What is also important in this environment is to approach infrastructure credit in an innovative way, which is something we have been focused on as we were one of the first to be involved in green energy securitisation.
How important are the traditional sectors, such as solar and wind, going forward?
SL: Solar energy continues to have a central role principally because of the massive reduction in costs which has occurred in the industry. In terms of power plant generation, since 2008 we have seen a solar panel fall from an average cost of around €3 million per unit down to less than €300,000, producing the same volume of electricity.
This 90 percent reduction in cost means that solar-generated energy is now just about the lowest cost form of energy production. The requirement for government subsidies to make solar energy viable is gone; it is now the cheap alternative.
There have been similar decreases in the cost curve in wind which has led to significant growth in the offshore wind market. In levelised cost of energy terms, this has led to the individual offshore wind units becoming much bigger. We are seeing 11MW turbines now in the North Sea as we move along the cost curve.
Are you intending to invest in grid network upgrades and energy storage as well?
SL: Yes, this is an important part to achieve energy security and ensuring there is sufficient base load power available, with better ways to store renewable energy and to tap into it when the demand is there.
We need to appreciate the scale of the energy transition. The entire world is going electric, and this requires significant grid upgrades and growing battery storage to extend the hours when you can use renewables.
The increasing adoption of electric vehicles, which is likely to happen in the coming decade, is just one aspect of the growth in demand for electricity which we anticipate. We are therefore seeing operators increasingly focus on battery storage to improve that capacity.
This is a very important component in their operating models. They are looking at lithium-ion batteries across Europe.
What other renewable sectors are you interested in?
SL: As investors, we focus on onshore and offshore wind, solar PV, energy efficiency and battery storage. Hydropower is a very well exploited energy source in Europe with more than 50 years of history. As a consequence, the opportunities are more limited.
Otherwise, we have invested in biomass on the equity side of the business, but local sourcing can restrict the market, as does the current cost of energy production.
The same is true of geothermal. We don’t see that being exploited in Europe on the scale that one might see for example in the Rift Valley in East Africa.
What are your geographical preferences for investment?
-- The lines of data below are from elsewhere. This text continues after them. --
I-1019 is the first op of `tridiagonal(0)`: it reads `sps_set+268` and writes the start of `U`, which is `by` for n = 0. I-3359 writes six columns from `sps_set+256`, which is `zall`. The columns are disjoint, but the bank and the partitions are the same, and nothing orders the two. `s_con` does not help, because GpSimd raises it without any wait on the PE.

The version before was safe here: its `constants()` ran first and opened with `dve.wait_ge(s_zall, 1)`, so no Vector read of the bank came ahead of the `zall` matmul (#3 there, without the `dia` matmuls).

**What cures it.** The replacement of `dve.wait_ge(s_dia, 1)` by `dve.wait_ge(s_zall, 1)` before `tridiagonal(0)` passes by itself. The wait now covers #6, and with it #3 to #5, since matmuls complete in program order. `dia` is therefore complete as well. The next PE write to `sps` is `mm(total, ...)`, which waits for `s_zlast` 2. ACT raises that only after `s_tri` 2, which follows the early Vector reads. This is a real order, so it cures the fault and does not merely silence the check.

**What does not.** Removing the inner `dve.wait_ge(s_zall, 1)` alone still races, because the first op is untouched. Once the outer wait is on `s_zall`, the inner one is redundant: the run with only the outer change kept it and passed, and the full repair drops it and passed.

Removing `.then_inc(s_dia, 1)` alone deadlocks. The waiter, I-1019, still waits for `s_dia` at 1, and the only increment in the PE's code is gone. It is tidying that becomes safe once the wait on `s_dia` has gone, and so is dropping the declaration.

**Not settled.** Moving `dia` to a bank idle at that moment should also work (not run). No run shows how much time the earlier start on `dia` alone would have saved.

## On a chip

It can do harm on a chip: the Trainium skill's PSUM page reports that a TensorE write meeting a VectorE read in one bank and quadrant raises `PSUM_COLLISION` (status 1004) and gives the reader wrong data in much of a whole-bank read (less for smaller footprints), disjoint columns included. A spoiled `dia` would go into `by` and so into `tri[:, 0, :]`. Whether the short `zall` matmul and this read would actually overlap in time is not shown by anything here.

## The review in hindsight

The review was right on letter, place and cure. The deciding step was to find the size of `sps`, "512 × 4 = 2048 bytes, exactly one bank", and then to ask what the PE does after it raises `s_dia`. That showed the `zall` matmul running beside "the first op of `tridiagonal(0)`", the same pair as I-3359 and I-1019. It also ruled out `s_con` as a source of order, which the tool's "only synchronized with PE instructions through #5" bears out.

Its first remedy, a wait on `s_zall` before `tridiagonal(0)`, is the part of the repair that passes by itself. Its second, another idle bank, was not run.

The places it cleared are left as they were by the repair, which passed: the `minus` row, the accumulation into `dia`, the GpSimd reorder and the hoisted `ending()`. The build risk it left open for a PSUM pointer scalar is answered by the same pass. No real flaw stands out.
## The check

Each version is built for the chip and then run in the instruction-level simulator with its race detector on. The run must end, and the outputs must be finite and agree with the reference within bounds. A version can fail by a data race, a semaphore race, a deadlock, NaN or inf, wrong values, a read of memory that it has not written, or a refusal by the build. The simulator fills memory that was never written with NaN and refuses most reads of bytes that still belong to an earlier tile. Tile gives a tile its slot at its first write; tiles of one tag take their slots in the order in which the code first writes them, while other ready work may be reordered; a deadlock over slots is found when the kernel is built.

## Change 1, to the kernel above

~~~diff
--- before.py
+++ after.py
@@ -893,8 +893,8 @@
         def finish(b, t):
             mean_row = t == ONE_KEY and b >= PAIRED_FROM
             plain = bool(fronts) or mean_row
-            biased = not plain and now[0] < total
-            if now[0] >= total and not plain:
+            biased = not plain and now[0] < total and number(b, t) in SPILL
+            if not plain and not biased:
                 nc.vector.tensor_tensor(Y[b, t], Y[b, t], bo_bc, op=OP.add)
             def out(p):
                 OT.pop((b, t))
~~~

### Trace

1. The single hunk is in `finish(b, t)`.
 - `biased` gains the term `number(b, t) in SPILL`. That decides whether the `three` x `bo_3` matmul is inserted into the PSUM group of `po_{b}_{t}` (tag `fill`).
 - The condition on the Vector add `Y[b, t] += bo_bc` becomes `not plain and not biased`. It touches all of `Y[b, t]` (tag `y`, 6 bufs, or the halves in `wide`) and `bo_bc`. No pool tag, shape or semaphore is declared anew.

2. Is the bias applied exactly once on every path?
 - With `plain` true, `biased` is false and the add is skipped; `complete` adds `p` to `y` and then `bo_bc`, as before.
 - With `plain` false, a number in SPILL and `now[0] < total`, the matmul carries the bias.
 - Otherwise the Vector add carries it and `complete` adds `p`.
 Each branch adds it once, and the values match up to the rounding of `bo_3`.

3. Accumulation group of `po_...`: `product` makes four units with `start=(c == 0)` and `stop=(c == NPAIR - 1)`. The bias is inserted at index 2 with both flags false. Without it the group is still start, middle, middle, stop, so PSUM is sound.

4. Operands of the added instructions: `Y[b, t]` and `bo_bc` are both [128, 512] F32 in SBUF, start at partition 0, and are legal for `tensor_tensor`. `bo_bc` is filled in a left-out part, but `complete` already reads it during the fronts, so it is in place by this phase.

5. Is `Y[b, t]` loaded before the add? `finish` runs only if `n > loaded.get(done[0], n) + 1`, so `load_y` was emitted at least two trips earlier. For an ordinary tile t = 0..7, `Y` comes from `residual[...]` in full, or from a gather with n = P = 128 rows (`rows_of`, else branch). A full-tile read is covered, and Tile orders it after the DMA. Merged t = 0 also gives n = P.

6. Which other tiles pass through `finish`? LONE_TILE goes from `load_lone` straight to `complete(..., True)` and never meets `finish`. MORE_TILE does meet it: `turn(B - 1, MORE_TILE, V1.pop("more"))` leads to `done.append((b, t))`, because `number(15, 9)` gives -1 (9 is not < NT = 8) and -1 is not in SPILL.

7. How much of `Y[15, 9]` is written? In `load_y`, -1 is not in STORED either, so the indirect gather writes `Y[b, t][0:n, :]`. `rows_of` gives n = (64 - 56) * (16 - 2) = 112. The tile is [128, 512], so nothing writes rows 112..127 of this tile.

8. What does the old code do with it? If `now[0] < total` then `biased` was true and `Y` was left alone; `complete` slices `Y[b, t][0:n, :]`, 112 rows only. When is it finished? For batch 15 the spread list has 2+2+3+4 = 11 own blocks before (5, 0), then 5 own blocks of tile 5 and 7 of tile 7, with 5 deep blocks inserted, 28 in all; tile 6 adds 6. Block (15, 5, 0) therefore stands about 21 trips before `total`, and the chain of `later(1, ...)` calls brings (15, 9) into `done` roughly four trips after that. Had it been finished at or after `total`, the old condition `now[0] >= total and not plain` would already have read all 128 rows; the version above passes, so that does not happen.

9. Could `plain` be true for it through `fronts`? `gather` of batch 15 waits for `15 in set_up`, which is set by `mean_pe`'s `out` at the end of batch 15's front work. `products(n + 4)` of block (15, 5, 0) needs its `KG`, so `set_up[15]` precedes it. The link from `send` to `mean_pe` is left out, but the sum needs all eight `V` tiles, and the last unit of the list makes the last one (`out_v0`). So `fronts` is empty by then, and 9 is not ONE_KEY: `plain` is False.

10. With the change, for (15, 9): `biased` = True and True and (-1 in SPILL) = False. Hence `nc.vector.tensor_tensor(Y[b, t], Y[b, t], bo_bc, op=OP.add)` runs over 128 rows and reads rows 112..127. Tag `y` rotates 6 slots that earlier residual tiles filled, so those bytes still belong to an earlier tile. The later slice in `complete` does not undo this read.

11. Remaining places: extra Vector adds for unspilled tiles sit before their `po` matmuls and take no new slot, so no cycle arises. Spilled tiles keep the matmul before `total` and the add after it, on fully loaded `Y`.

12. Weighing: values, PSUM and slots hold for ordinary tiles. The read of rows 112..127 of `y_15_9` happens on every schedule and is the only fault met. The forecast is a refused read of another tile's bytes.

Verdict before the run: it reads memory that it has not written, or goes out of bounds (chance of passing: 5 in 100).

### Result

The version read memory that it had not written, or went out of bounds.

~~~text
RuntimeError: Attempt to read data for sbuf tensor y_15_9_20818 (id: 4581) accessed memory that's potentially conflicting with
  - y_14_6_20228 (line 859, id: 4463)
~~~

CV: This is a pan-European strategy, and within Europe we have a preference for the larger western economies such as the UK, Nordics, Germany, France, Spain and Italy. This means we are overwhelmingly euro-focused. We don’t anticipate investing in Eastern Europe in the near term.
Europe is where our network, market expertise and track record are established. It is where, as a team, we have 18 years of track record and a competitive advantage in the credit markets.
How do you see the outlook for infrastructure debt?
SL: The defensive qualities of the sector can protect it from short-term recessionary considerations. Our assets tend also to have a hedge against inflation, and power price increases can increase our operators’ cashflow.
Beyond that, the energy transition will be one of the great macro themes for the next decade.
We think that this year will prove a very good vintage for infrastructure credit.